PROBLEM TO SOLVE —
Scan the records below for the string "rest" and return every line where it appears.

DATA —
#####

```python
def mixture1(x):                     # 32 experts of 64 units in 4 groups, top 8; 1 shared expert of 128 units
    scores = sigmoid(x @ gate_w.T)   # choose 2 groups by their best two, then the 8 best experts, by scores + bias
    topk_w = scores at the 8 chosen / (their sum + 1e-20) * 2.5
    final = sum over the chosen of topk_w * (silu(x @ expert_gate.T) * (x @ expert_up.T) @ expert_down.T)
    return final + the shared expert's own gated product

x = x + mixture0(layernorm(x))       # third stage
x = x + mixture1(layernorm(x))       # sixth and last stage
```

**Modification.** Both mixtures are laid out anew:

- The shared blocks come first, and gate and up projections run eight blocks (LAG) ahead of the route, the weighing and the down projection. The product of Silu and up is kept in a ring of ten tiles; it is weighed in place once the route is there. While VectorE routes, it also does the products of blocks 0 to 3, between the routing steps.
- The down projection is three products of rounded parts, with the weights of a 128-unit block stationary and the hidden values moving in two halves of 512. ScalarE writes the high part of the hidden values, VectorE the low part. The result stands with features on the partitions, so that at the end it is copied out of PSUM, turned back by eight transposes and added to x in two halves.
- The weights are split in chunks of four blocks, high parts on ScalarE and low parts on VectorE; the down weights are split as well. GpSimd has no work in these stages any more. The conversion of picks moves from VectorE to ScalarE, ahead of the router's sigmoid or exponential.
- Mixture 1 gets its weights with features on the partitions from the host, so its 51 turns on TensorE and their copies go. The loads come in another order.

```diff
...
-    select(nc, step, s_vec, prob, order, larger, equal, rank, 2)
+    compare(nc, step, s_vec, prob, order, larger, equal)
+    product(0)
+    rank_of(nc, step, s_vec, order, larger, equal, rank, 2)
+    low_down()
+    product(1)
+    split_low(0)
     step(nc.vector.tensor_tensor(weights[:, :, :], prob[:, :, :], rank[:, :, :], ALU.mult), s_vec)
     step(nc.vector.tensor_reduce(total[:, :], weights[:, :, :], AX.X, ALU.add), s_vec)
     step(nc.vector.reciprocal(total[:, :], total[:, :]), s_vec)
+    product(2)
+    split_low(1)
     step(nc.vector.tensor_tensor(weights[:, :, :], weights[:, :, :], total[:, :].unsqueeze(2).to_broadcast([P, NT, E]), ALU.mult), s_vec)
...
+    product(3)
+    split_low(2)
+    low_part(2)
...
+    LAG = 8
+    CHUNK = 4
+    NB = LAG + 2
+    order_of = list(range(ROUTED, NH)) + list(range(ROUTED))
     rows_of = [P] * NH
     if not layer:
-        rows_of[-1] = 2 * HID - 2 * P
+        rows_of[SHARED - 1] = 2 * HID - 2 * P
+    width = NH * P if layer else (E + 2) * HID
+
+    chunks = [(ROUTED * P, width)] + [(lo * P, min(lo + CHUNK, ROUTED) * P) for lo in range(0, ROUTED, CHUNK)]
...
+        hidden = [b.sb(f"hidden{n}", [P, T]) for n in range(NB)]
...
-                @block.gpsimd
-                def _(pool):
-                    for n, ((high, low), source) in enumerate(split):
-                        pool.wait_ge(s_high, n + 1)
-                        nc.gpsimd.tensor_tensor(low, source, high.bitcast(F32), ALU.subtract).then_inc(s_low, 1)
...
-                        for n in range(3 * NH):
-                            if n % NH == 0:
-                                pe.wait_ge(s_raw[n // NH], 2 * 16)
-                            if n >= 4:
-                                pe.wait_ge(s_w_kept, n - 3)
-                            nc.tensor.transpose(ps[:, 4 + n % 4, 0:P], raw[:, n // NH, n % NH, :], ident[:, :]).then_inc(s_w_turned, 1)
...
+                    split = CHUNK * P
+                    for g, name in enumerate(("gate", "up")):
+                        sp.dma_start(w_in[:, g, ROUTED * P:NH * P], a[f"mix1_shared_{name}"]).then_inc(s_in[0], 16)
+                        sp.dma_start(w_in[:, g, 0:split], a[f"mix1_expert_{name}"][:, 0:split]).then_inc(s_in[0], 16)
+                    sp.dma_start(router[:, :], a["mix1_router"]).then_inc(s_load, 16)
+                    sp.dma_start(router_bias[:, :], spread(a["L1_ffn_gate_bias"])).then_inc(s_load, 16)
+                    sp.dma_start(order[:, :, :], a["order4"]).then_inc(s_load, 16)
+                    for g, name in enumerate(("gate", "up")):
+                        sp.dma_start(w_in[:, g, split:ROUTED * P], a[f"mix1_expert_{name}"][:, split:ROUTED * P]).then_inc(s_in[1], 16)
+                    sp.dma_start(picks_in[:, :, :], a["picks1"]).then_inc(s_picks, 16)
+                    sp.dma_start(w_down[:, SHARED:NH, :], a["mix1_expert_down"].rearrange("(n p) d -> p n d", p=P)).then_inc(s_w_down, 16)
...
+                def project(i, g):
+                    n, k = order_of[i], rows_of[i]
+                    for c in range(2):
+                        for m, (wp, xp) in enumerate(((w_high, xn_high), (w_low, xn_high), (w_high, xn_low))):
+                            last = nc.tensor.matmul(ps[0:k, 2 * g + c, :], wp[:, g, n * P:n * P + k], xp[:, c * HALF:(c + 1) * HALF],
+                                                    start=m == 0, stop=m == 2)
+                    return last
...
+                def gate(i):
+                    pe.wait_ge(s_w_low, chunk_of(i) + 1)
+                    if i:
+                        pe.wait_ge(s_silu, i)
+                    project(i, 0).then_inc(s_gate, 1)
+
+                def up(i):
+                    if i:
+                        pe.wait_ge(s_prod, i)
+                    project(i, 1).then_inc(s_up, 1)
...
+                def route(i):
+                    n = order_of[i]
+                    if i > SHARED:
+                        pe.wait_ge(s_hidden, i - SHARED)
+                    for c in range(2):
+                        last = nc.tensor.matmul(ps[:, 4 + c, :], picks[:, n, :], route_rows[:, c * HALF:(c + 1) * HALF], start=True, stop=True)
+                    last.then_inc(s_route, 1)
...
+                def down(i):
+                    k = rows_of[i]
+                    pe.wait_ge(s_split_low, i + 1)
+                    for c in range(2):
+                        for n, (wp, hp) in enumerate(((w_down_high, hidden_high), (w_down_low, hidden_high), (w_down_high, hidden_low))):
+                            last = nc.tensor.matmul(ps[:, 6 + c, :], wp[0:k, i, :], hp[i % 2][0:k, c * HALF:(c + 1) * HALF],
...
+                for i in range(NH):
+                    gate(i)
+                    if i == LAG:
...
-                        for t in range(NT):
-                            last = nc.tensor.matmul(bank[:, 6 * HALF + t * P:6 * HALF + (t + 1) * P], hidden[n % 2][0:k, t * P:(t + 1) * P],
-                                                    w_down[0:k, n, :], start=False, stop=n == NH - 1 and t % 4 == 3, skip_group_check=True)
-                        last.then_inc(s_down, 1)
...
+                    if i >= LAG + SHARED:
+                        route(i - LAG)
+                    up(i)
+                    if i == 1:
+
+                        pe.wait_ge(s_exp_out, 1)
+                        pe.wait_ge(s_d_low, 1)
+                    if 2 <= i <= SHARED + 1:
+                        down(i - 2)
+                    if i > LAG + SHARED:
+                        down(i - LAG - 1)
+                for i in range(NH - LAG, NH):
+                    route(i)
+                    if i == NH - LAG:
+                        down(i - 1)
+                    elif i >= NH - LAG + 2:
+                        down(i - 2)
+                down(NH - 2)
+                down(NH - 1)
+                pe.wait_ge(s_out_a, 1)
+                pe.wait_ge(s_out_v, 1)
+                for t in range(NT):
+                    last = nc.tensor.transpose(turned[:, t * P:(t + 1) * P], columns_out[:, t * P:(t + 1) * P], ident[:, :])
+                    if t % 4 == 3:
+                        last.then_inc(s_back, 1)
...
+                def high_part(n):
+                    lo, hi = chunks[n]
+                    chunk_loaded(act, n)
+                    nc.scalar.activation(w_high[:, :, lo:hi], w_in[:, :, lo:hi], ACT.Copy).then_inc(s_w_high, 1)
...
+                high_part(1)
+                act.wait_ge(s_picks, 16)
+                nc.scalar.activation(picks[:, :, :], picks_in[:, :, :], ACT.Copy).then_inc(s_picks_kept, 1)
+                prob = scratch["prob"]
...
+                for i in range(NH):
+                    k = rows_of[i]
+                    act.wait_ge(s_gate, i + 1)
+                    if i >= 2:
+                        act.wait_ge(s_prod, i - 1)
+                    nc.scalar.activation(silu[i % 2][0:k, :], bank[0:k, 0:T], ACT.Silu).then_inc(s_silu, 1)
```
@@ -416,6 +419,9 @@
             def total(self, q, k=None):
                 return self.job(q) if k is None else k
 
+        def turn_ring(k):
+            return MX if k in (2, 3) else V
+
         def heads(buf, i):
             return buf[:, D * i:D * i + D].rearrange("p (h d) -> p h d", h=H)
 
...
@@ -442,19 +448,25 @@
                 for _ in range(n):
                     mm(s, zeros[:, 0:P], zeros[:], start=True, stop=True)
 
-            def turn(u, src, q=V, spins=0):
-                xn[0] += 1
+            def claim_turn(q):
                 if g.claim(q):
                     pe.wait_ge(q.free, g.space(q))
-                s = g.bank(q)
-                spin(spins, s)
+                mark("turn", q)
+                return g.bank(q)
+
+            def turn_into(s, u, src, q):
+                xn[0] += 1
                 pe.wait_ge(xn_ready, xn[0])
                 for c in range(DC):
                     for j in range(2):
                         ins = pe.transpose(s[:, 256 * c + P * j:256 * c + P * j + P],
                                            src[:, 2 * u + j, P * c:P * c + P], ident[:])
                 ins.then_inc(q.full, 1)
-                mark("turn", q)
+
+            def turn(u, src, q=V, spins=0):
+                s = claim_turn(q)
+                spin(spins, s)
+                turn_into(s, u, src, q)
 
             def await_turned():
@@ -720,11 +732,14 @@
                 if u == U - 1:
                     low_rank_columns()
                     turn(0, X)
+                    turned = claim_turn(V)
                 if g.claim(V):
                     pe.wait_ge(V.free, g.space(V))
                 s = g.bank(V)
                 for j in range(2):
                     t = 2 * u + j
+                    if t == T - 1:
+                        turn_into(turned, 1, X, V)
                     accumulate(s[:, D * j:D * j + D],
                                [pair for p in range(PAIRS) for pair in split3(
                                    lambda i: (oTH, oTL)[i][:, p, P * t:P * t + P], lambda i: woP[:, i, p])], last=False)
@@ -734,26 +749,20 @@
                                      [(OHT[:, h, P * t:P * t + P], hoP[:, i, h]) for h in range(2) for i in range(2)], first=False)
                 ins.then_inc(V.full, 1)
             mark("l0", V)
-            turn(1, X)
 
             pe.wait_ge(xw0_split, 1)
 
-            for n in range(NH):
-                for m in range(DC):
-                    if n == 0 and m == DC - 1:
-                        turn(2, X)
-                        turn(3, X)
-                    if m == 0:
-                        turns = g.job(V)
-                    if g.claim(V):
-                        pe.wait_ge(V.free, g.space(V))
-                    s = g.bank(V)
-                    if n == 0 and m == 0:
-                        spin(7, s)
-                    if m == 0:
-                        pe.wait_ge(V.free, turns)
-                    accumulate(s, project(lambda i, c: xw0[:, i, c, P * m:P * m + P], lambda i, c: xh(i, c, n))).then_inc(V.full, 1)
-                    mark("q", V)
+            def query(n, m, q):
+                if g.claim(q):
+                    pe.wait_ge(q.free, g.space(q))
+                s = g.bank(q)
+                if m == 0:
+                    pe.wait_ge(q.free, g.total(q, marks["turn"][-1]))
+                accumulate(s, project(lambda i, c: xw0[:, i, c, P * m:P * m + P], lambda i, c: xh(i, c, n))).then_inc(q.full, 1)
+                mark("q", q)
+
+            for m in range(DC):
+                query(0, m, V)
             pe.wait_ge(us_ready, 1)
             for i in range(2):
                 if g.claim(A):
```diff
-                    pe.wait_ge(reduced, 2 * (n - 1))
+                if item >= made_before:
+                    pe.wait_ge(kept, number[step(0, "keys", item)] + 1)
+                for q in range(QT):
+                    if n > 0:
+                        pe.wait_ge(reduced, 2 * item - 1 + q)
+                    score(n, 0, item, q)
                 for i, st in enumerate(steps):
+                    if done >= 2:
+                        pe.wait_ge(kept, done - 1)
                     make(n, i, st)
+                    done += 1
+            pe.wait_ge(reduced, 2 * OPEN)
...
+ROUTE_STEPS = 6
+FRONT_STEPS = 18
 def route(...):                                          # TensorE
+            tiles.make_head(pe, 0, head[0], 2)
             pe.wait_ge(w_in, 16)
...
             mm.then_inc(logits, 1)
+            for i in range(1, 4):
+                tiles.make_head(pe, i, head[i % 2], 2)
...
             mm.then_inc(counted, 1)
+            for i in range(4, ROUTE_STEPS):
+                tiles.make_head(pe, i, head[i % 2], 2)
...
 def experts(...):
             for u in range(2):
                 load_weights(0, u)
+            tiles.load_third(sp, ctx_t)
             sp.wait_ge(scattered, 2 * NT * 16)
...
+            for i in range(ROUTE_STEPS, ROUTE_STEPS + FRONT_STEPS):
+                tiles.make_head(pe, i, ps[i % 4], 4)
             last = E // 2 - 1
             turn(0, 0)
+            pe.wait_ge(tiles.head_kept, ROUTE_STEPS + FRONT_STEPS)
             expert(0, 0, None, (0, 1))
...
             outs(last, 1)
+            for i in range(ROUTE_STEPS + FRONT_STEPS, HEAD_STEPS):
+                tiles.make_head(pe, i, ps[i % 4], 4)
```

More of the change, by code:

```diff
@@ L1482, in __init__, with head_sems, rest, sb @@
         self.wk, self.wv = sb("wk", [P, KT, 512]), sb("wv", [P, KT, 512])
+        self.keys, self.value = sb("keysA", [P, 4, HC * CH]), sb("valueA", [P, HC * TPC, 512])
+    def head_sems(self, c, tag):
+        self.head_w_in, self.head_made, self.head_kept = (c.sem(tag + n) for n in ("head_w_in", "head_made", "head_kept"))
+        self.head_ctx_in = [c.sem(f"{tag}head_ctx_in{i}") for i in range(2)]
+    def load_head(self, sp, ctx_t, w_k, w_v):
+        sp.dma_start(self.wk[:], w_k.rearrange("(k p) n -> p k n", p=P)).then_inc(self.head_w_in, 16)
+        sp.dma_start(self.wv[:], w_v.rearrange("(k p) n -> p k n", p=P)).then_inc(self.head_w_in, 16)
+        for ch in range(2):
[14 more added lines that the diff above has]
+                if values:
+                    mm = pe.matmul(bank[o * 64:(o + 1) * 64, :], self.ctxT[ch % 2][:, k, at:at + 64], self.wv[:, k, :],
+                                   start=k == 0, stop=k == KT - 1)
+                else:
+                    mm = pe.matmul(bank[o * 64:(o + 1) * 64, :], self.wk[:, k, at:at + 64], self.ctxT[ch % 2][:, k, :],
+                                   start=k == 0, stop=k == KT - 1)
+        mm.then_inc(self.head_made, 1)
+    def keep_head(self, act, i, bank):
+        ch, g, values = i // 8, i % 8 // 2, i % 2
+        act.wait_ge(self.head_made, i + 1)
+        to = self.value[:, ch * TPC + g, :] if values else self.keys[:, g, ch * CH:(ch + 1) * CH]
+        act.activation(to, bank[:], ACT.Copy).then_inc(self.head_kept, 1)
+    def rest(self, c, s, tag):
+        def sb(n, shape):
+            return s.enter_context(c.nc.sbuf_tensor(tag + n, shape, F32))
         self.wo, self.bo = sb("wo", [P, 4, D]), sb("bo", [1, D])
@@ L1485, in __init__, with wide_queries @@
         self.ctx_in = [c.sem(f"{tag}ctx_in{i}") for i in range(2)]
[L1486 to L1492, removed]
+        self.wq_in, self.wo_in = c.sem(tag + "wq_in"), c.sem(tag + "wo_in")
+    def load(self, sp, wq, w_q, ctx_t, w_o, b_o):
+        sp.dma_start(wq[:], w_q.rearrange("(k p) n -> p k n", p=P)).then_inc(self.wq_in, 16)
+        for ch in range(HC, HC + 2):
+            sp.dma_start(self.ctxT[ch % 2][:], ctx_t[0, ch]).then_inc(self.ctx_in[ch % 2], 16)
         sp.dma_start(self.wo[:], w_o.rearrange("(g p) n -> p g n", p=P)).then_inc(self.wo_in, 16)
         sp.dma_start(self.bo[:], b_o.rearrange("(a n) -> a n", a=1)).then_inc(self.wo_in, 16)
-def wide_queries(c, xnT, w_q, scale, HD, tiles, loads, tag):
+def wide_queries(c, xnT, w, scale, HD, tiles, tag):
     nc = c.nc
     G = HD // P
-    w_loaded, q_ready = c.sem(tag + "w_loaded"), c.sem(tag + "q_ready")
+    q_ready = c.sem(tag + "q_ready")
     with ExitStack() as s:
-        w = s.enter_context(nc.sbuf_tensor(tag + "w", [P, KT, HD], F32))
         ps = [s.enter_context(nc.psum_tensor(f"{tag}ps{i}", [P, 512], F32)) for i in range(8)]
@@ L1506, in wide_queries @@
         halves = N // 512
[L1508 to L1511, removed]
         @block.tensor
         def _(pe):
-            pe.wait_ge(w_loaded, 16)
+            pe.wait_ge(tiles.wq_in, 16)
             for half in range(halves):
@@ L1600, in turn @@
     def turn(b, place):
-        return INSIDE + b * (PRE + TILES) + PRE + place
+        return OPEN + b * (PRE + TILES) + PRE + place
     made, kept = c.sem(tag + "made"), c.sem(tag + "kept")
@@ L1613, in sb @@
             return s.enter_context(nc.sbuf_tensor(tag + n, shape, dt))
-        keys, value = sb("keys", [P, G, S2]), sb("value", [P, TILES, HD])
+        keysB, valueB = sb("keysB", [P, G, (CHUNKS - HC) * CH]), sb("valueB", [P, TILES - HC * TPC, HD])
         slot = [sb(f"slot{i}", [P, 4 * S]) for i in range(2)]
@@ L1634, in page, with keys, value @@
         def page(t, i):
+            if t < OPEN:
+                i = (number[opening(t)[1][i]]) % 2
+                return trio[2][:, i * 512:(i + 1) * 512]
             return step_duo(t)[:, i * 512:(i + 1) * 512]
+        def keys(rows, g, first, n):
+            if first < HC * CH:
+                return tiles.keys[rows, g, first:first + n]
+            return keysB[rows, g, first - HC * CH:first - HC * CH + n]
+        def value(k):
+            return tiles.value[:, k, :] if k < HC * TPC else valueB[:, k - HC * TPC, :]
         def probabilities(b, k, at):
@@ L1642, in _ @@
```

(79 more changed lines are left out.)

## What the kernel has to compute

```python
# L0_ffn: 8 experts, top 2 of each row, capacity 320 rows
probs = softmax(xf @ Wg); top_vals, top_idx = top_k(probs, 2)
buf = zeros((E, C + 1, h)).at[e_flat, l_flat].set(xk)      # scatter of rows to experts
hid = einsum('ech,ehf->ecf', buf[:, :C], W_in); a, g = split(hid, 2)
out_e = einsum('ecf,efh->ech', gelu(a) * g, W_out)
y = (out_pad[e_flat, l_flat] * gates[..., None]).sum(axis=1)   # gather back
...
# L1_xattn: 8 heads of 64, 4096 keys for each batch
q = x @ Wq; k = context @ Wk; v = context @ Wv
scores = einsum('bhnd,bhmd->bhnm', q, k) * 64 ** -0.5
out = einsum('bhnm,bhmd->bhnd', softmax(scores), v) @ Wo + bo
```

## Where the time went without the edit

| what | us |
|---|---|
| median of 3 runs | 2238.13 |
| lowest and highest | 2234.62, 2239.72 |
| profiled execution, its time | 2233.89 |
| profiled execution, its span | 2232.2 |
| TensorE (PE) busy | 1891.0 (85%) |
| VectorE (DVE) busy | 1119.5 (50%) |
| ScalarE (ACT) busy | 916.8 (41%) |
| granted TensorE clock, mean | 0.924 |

#####

TASK ANSWER —
@@ L1482, in __init__, with head_sems, rest, sb @@
+    def rest(self, c, s, tag):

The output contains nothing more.